Apple Push Notifications in Bulk

2019-03-09 01:49发布

问题:

I have an app that involves sending Apple Push Notifications to ~1M users periodically. The setup for doing so has been built and tested for small numbers of notifications. Since there is no way I can test sending at that scale, I am interested in knowing whether there are any gotchas in sending bulk push notifications. I have scripts written in Python that open a single connection to the push server and send all notifications over that connection. Apple recommends keeping it open for as long as possible. But I have also seen that the connection terminates and you need to reestablish it.

All in all, it is disconcerting that successful sends are not acknowledged, only erroneous ones are flagged. From a programmer's standpoint instead of simply checking one thing "if (success)" you now need to watch for numerous things that could go wrong.

My question is: What are the typical set of errors that you need to watch out for to make sure your messages don't silently disappear into oblivion? The connection closing is an easy one. Are there others?

回答1:

I completely agree with you that this API is very frustrating, and if they would have sent a response for each notification it would have been much easier to implement.

That said, here's what Apple say you should do (from Technical Note) :

Push Notification Throughput and Error Checking

There are no caps or batch size limits for using APNs. The iOS 6.1 press release stated that APNs has sent over 4 trillion push notifications since it was established. It was announced at WWDC 2012 that APNs is sending 7 billion notifications daily.

If you're seeing throughput lower than 9,000 notifications per second, your server might benefit from improved error handling logic.

Here's how to check for errors when using the enhanced binary interface. Keep writing until a write fails. If the stream is ready for writing again, resend the notification and keep going. If the stream isn't ready for writing, see if the stream is available for reading.

If it is, read everything available from the stream. If you get zero bytes back, the connection was closed because of an error such as an invalid command byte or other parsing error. If you get six bytes back, that's an error response that you can check for the response code and the ID of the notification that caused the error. You'll need to send every notification following that one again.

Once everything has been sent, do one last check for an error response.

It can take a while for the dropped connection to make its way from APNs back to your server just because of normal latency. It's possible to send over 500 notifications before a write fails because of the connection being dropped. Around 1,700 notifications writes can fail just because the pipe is full, so just retry in that case once the stream is ready for writing again.

Now, here's where the tradeoffs get interesting. You can check for an error response after every write, and you'll catch the error right away. But this causes a huge increase in the time it takes to send a batch of notifications.

Device tokens should almost all be valid if you've captured them correctly and you're sending them to the correct environment. So it makes sense to optimize assuming failures will be rare. You'll get way better performance if you wait for write to fail or the batch to complete before checking for an error response, even counting the time to send the dropped notifications again.

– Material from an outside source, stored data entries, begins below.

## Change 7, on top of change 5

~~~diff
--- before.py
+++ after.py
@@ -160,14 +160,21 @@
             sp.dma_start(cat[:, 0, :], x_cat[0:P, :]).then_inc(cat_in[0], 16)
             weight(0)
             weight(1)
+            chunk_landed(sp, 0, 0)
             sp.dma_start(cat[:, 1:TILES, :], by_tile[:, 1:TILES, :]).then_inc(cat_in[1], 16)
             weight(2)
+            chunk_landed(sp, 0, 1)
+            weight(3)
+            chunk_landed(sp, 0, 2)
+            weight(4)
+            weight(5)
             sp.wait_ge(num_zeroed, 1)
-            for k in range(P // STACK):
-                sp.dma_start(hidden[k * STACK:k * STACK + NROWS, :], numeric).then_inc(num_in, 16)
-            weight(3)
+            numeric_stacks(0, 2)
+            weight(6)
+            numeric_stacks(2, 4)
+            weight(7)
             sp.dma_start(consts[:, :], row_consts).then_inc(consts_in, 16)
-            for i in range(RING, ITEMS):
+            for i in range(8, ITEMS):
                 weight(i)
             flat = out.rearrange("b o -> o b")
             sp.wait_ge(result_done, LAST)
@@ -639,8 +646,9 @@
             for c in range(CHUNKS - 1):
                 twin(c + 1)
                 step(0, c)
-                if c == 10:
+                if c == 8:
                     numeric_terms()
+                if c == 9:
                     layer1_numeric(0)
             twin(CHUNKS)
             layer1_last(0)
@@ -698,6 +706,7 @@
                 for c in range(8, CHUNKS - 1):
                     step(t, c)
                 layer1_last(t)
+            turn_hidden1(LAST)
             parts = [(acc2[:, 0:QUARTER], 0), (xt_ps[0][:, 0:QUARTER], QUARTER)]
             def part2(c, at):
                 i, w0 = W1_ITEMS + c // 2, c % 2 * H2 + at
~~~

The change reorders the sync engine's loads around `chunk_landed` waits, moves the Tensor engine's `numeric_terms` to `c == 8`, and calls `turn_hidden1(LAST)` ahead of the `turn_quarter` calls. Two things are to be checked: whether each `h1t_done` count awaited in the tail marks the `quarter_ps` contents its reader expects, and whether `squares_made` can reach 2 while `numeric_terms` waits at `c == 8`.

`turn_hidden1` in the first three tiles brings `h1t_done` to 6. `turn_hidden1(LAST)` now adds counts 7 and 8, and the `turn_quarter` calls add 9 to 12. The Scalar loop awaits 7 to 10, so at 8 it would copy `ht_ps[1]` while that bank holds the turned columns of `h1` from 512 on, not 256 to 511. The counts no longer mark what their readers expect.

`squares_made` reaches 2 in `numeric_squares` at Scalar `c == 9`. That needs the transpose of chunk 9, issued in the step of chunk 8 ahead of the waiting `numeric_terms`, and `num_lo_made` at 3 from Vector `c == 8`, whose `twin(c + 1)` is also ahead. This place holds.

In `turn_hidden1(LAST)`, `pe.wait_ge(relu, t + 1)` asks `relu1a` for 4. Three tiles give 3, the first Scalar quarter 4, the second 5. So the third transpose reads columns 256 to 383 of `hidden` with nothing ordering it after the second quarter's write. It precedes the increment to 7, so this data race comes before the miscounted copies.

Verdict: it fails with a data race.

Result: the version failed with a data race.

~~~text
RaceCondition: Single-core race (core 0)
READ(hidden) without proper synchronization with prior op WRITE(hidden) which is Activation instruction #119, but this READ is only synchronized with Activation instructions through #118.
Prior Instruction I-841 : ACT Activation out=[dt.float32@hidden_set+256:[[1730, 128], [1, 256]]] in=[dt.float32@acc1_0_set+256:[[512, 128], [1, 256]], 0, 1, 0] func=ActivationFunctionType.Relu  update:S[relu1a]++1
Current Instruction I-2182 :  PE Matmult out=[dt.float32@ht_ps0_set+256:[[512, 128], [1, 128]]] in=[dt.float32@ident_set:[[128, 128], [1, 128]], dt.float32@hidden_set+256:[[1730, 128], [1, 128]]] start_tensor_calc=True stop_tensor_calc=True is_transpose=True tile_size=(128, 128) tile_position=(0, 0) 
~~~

None of this is really specific to APNs, it applies to most socket-level programming.

If your development tool of choice supports multiple threads or interprocess communication, you could have a thread or process waiting for an error response all the time and let the main sending thread or process know when it should give up and retry.



回答2:

Just wanted to chime in with a first person perspective, as we send millions of APNS notifications every day.

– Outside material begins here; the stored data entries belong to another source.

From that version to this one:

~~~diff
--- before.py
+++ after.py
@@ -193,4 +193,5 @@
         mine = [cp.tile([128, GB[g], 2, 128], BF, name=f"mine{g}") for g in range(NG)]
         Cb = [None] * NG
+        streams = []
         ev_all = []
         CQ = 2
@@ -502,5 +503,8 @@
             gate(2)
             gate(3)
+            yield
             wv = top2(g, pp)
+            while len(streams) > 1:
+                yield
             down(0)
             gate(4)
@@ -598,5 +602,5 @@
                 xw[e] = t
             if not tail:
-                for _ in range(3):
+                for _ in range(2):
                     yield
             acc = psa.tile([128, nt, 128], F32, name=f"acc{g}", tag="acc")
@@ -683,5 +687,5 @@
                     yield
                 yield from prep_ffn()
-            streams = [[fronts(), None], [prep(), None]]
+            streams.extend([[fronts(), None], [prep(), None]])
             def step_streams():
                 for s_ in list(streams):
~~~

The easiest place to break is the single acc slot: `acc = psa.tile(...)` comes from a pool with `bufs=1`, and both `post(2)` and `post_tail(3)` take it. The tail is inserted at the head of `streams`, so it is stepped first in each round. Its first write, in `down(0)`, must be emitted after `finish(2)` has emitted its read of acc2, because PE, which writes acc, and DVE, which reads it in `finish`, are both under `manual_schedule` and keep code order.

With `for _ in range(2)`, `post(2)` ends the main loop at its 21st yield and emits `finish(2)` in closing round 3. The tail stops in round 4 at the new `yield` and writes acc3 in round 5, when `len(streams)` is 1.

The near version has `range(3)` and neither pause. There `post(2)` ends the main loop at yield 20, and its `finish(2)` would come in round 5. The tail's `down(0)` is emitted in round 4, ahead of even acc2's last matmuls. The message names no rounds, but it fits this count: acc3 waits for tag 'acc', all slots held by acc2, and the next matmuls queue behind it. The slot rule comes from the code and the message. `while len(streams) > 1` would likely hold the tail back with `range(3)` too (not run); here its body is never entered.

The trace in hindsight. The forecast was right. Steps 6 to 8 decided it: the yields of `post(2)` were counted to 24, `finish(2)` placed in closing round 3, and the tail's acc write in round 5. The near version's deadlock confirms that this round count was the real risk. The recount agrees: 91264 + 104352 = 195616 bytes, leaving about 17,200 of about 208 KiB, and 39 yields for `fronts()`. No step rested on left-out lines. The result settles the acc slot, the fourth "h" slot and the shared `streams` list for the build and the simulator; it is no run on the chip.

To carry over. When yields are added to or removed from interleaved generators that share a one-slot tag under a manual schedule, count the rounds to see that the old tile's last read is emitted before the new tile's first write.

The reference @Eran quotes is unfortunately about the best resource we have for how Apple manages APNS sockets. It's fine for low volume, but Apple's documentation overall is very skewed towards the casual, low volume developer. You will see plenty of undocumented behavior once you get to scale.

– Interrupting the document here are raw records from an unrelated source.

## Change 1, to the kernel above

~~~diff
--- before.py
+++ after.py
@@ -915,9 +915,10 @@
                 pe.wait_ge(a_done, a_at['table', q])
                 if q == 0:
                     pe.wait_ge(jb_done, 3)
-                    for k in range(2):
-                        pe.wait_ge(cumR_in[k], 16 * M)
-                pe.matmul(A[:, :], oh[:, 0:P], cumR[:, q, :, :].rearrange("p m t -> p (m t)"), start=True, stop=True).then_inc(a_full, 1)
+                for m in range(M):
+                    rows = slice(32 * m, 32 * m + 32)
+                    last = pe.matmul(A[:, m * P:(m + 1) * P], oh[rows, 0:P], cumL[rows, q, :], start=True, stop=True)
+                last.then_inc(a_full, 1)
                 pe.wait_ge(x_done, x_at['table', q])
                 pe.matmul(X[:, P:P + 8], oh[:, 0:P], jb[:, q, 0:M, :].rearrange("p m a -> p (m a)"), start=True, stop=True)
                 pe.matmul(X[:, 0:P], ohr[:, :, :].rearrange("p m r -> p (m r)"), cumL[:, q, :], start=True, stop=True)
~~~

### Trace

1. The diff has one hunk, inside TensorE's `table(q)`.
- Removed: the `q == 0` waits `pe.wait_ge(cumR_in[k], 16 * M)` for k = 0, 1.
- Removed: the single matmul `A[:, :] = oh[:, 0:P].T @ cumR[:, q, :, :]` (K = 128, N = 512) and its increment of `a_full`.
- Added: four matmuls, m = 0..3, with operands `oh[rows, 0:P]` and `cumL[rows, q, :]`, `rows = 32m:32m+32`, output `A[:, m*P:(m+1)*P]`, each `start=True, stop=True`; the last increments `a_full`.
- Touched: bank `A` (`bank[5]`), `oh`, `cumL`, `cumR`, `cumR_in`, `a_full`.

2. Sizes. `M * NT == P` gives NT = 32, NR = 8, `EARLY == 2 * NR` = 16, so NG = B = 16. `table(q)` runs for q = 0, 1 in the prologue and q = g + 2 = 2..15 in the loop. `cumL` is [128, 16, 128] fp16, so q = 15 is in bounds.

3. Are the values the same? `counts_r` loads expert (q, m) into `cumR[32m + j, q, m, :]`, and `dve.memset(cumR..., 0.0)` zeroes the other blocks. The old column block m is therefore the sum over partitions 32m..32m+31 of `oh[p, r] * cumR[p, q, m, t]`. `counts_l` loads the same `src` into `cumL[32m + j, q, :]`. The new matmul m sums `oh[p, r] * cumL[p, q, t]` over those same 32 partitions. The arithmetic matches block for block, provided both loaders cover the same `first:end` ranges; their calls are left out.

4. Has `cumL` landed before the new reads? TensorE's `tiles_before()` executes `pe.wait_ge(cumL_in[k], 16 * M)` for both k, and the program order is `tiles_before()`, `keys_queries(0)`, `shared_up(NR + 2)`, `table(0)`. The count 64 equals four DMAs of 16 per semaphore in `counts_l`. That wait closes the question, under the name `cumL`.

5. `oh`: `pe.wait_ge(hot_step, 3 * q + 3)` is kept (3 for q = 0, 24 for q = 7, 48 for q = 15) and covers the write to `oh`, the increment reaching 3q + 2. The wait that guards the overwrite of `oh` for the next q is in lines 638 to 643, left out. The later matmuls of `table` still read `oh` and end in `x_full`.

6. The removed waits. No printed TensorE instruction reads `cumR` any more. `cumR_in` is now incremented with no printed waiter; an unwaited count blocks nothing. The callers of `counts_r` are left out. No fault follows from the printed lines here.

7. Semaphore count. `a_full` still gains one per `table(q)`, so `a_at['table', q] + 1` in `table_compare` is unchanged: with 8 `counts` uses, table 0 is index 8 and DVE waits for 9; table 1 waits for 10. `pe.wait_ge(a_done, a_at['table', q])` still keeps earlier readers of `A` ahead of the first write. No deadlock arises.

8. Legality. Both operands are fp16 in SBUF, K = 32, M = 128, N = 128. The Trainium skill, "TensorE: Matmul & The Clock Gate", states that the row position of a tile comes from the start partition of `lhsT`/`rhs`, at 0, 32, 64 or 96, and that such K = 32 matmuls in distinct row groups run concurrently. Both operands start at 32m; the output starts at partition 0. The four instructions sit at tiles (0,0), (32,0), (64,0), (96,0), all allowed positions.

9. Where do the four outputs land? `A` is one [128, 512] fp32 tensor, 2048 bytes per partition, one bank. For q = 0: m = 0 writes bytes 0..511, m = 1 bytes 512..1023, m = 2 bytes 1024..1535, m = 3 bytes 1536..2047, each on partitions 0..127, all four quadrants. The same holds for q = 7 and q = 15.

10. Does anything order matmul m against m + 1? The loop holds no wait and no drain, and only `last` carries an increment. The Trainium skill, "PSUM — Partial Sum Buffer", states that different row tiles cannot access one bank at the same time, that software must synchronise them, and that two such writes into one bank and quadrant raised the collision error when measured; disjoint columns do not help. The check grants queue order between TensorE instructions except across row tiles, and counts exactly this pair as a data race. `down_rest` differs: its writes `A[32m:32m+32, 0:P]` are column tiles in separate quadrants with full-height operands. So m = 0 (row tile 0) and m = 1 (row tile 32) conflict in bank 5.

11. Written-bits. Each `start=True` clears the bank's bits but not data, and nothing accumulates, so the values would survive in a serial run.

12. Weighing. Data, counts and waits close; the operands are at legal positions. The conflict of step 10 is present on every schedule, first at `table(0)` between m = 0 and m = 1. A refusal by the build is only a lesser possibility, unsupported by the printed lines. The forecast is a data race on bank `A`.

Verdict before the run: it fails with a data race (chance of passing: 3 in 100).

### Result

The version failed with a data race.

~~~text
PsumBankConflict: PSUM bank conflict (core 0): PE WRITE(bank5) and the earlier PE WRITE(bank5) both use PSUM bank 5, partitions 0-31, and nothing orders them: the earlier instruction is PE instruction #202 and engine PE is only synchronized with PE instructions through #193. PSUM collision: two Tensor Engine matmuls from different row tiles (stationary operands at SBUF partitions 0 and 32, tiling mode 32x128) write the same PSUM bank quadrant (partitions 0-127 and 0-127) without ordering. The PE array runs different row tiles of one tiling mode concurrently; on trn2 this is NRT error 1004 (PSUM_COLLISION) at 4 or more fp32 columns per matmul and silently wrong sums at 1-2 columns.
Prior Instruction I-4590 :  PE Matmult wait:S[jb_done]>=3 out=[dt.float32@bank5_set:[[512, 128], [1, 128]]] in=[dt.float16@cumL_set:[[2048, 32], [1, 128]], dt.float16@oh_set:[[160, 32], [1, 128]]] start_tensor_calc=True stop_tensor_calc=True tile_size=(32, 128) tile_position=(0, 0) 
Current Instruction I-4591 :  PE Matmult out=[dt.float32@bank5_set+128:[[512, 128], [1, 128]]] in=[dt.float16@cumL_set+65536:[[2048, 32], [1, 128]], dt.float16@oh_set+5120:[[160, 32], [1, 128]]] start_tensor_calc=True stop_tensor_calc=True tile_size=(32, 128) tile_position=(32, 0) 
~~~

The part of that document about doing error detection asynchronously is critical for high throughput. If you insist on blocking for errors on every send, then you'll need to heavily parallelize your workers to keep up throughput. The recommended way, however, is to just send as fast as you can send, and whenever you do get and error: repair and replay.

The part of that post I take exception to is:

Device tokens should almost all be valid if you've captured them correctly and you're sending them to the correct environment. So it makes sense to optimize assuming failures will be rare.

To predicate that advice with such a huge "IF" seems hugely misleading. I can almost guarantee that most developers are not capturing tokens and processing Apple's feedback service 100% "correctly". Even if they were, the system is inherently lossy, so drift is going to happen.

We see a non-zero number of error #8 responses (invalid device token) which I attribute to rooted phones, client bugs, or users intentionally spoofing their tokens to us. We have also seen a number of error #7 (invalid payload size) in the past, which we tracked down to improperly encoded messages that a developer added on our end. That was our fault of course, but that's my point--saying "optimize assuming failures will be rare" is the wrong message to send to learning developers. What I would say instead would be:

Assume errors will happen.

Hope that they happen infrequently, but code defensively in case they don't.

If you optimize assuming errors will be rare, you may be putting your infrastructure at risk whenever the APNS service goes down and every message you send returns an error #10.

The trouble comes when trying to figure out how to properly respond to errors. Documentation is ambiguous or absent regarding how to properly handle and recover from different errors. This is left as an exercise for the reader apparently.